-------- INPUT DATA
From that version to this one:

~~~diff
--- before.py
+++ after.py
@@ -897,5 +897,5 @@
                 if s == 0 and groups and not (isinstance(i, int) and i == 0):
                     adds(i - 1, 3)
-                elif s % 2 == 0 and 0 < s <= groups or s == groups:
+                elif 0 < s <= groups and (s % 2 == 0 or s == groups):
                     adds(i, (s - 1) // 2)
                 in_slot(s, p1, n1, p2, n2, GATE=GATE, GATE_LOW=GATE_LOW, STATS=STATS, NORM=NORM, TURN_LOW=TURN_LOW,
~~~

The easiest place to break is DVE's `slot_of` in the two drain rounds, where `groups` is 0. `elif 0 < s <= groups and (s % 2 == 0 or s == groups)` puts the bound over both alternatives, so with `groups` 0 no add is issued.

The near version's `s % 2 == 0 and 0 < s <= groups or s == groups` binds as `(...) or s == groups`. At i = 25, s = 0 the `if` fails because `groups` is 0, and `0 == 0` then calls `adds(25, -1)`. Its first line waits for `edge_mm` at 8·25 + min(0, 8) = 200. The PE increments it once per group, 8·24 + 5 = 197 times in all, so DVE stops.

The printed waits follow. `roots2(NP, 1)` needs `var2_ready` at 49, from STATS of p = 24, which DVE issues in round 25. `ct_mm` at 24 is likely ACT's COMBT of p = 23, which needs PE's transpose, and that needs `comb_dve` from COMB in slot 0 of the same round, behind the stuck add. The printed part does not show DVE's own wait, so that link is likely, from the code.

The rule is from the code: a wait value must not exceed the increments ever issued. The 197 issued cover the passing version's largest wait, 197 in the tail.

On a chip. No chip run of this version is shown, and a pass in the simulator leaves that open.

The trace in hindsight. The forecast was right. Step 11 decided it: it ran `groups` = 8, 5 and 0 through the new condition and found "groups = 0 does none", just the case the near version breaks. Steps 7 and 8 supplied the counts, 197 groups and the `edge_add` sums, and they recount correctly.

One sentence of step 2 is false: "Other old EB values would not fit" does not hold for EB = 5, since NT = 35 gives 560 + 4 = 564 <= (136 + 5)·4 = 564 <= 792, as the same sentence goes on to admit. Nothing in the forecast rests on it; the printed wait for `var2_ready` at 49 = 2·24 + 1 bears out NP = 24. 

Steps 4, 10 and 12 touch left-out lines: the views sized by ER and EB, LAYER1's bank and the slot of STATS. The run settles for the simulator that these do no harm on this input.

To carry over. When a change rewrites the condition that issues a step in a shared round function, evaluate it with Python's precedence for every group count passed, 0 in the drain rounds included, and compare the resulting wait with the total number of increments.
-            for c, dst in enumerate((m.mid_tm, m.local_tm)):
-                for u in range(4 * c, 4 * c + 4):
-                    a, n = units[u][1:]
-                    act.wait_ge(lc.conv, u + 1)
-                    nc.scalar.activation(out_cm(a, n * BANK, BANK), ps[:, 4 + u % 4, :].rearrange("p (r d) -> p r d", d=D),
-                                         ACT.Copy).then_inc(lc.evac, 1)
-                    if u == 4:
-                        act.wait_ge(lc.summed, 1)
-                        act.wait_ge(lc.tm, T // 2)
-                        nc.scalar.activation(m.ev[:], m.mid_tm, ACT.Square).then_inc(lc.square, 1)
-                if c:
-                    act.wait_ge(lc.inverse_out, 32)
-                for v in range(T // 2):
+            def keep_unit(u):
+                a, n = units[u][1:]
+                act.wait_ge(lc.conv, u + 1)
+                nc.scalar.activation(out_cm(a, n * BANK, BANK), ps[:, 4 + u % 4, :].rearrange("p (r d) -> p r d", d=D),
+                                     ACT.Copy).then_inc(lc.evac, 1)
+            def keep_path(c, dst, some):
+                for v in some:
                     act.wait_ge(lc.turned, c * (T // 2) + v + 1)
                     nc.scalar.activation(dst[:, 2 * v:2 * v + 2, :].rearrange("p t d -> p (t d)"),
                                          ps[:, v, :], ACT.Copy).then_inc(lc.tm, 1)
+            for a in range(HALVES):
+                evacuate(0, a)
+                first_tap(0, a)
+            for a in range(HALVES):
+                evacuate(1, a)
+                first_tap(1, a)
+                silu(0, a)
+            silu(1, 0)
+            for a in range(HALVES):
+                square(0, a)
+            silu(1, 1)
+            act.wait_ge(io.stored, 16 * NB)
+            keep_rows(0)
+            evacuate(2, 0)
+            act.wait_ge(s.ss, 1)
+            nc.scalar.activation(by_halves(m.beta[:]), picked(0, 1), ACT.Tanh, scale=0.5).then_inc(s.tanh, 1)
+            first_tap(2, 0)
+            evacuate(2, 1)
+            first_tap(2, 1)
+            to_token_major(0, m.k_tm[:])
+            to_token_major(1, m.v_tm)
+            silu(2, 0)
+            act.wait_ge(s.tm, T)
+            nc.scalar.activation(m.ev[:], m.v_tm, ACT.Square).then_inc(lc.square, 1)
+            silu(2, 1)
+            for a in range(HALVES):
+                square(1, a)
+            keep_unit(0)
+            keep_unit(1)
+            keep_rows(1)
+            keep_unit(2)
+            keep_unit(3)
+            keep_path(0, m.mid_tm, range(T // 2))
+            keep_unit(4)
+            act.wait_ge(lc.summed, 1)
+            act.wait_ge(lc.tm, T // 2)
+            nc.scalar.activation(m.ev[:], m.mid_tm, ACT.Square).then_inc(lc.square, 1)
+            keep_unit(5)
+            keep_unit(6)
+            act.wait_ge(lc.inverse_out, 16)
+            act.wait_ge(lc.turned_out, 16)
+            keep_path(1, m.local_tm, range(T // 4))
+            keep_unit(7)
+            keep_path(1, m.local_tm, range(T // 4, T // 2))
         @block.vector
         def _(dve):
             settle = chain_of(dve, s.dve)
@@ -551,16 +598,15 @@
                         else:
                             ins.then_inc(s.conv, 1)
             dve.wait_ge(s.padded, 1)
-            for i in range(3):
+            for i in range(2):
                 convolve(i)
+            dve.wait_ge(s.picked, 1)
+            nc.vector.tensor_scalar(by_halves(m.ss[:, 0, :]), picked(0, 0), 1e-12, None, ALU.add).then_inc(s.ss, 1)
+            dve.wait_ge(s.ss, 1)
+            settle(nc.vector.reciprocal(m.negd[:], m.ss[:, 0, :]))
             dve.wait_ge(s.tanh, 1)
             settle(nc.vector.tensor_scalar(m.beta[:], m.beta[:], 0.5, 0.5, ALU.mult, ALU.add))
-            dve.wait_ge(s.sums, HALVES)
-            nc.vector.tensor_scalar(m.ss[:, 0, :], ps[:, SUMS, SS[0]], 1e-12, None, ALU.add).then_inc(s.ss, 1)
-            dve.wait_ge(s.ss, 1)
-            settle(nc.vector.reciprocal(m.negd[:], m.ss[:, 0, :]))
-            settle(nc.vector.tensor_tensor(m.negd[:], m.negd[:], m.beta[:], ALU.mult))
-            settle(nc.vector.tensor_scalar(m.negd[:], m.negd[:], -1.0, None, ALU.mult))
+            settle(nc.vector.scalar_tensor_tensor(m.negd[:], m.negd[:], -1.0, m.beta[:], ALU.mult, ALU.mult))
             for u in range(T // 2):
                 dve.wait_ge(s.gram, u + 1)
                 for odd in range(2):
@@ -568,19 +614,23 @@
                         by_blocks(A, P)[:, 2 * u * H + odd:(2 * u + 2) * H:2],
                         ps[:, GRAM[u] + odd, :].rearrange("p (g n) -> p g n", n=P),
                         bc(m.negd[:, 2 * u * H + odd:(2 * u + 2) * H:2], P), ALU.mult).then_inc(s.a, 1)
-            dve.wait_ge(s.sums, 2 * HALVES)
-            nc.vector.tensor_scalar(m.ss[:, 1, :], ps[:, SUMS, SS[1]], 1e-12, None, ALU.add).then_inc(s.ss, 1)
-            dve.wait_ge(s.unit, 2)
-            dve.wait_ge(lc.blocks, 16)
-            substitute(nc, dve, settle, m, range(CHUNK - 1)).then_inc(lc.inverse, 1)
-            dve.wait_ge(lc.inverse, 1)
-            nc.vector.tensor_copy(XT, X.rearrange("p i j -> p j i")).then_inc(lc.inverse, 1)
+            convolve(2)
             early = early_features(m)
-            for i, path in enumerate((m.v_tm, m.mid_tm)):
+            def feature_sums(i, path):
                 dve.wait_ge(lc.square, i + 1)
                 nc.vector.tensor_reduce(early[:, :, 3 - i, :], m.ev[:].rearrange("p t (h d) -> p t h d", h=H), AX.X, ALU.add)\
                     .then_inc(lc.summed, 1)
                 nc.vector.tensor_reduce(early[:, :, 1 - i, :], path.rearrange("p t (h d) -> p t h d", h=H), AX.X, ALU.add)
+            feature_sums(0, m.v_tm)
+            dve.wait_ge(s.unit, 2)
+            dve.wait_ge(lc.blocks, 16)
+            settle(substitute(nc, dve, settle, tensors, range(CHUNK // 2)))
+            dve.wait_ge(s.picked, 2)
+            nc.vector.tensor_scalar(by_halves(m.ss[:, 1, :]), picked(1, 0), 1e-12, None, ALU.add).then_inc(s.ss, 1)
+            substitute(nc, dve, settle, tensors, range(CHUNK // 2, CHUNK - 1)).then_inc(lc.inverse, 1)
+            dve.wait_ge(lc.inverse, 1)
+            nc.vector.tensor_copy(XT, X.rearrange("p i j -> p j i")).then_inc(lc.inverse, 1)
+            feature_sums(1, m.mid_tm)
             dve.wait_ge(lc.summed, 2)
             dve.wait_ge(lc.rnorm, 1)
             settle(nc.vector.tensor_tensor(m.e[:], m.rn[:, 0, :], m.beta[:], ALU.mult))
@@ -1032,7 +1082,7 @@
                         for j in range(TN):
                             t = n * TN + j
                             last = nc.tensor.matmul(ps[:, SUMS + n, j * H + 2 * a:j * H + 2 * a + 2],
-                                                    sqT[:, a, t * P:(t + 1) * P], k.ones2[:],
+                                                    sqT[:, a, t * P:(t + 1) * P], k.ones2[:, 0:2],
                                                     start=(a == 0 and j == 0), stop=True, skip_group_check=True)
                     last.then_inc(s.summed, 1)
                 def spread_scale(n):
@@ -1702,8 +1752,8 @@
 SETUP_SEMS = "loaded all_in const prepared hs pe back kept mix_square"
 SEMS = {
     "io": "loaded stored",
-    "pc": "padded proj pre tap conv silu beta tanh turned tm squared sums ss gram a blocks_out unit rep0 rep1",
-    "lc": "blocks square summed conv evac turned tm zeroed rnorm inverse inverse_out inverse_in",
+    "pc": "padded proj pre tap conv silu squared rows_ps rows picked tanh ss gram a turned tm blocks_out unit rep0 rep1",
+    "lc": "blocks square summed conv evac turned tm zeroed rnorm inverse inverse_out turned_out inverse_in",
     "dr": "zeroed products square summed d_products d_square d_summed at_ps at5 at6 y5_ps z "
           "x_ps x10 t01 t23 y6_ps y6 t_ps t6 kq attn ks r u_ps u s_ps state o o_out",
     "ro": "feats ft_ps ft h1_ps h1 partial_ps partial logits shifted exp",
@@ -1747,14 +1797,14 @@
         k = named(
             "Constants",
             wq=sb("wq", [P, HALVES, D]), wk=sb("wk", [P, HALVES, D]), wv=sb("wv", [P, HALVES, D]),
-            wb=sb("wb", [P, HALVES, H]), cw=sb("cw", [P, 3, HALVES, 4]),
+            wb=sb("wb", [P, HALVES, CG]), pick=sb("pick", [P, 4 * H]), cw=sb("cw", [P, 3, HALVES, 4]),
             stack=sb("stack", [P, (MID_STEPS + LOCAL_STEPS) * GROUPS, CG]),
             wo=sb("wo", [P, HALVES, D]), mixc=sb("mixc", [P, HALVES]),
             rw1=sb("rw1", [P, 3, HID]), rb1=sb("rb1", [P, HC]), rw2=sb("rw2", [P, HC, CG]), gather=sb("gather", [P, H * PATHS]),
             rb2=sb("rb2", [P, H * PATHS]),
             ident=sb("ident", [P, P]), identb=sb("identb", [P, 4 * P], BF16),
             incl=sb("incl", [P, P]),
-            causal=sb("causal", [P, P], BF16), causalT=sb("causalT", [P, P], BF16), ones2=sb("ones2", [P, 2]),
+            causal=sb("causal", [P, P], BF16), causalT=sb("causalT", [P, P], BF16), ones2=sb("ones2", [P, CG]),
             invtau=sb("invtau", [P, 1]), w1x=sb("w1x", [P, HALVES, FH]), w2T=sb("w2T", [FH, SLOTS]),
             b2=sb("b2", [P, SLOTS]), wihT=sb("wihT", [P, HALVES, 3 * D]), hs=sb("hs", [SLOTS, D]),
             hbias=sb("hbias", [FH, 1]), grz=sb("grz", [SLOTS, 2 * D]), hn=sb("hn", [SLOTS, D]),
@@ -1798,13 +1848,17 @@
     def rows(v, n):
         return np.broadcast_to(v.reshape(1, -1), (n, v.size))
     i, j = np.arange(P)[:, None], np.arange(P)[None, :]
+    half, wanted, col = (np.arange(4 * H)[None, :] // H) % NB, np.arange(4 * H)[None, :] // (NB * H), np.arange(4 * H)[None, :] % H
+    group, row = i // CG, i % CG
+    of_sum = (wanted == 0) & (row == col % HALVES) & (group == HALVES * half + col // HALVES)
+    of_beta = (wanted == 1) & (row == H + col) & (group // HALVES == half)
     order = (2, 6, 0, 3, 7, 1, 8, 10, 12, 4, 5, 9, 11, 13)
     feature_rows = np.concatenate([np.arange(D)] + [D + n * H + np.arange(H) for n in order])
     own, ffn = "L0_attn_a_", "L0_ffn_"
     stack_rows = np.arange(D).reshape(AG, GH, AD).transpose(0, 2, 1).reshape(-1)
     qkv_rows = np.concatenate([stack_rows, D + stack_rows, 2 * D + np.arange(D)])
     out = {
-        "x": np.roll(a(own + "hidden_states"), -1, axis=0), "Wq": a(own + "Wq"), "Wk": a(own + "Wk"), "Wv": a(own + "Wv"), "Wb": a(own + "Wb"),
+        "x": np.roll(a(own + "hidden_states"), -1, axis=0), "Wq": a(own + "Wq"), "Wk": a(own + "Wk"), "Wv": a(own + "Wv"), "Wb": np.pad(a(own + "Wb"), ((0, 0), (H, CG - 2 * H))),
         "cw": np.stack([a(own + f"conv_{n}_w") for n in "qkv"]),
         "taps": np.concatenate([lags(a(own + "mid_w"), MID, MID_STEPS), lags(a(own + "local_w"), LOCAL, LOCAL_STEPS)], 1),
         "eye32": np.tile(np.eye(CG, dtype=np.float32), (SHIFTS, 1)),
----------------
WHAT IS EXPECTED: All lines above from the one holding "nc.vector.tensor_reduce(early[:, :, 1" to the one holding "last = nc.tensor.matmul(ps[:, SUMS", inclusive, are to be copied exactly; no other line is wanted.

ANSWER SPACE:
                 nc.vector.tensor_reduce(early[:, :, 1 - i, :], path.rearrange("p t (h d) -> p t h d", h=H), AX.X, ALU.add)
+            feature_sums(0, m.v_tm)
+            dve.wait_ge(s.unit, 2)
+            dve.wait_ge(lc.blocks, 16)
+            settle(substitute(nc, dve, settle, tensors, range(CHUNK // 2)))
+            dve.wait_ge(s.picked, 2)
+            nc.vector.tensor_scalar(by_halves(m.ss[:, 1, :]), picked(1, 0), 1e-12, None, ALU.add).then_inc(s.ss, 1)
+            substitute(nc, dve, settle, tensors, range(CHUNK // 2, CHUNK - 1)).then_inc(lc.inverse, 1)
+            dve.wait_ge(lc.inverse, 1)
+            nc.vector.tensor_copy(XT, X.rearrange("p i j -> p j i")).then_inc(lc.inverse, 1)
+            feature_sums(1, m.mid_tm)
             dve.wait_ge(lc.summed, 2)
             dve.wait_ge(lc.rnorm, 1)
             settle(nc.vector.tensor_tensor(m.e[:], m.rn[:, 0, :], m.beta[:], ALU.mult))
@@ -1032,7 +1082,7 @@
                         for j in range(TN):
                             t = n * TN + j
                             last = nc.tensor.matmul(ps[:, SUMS + n, j * H + 2 * a:j * H + 2 * a + 2],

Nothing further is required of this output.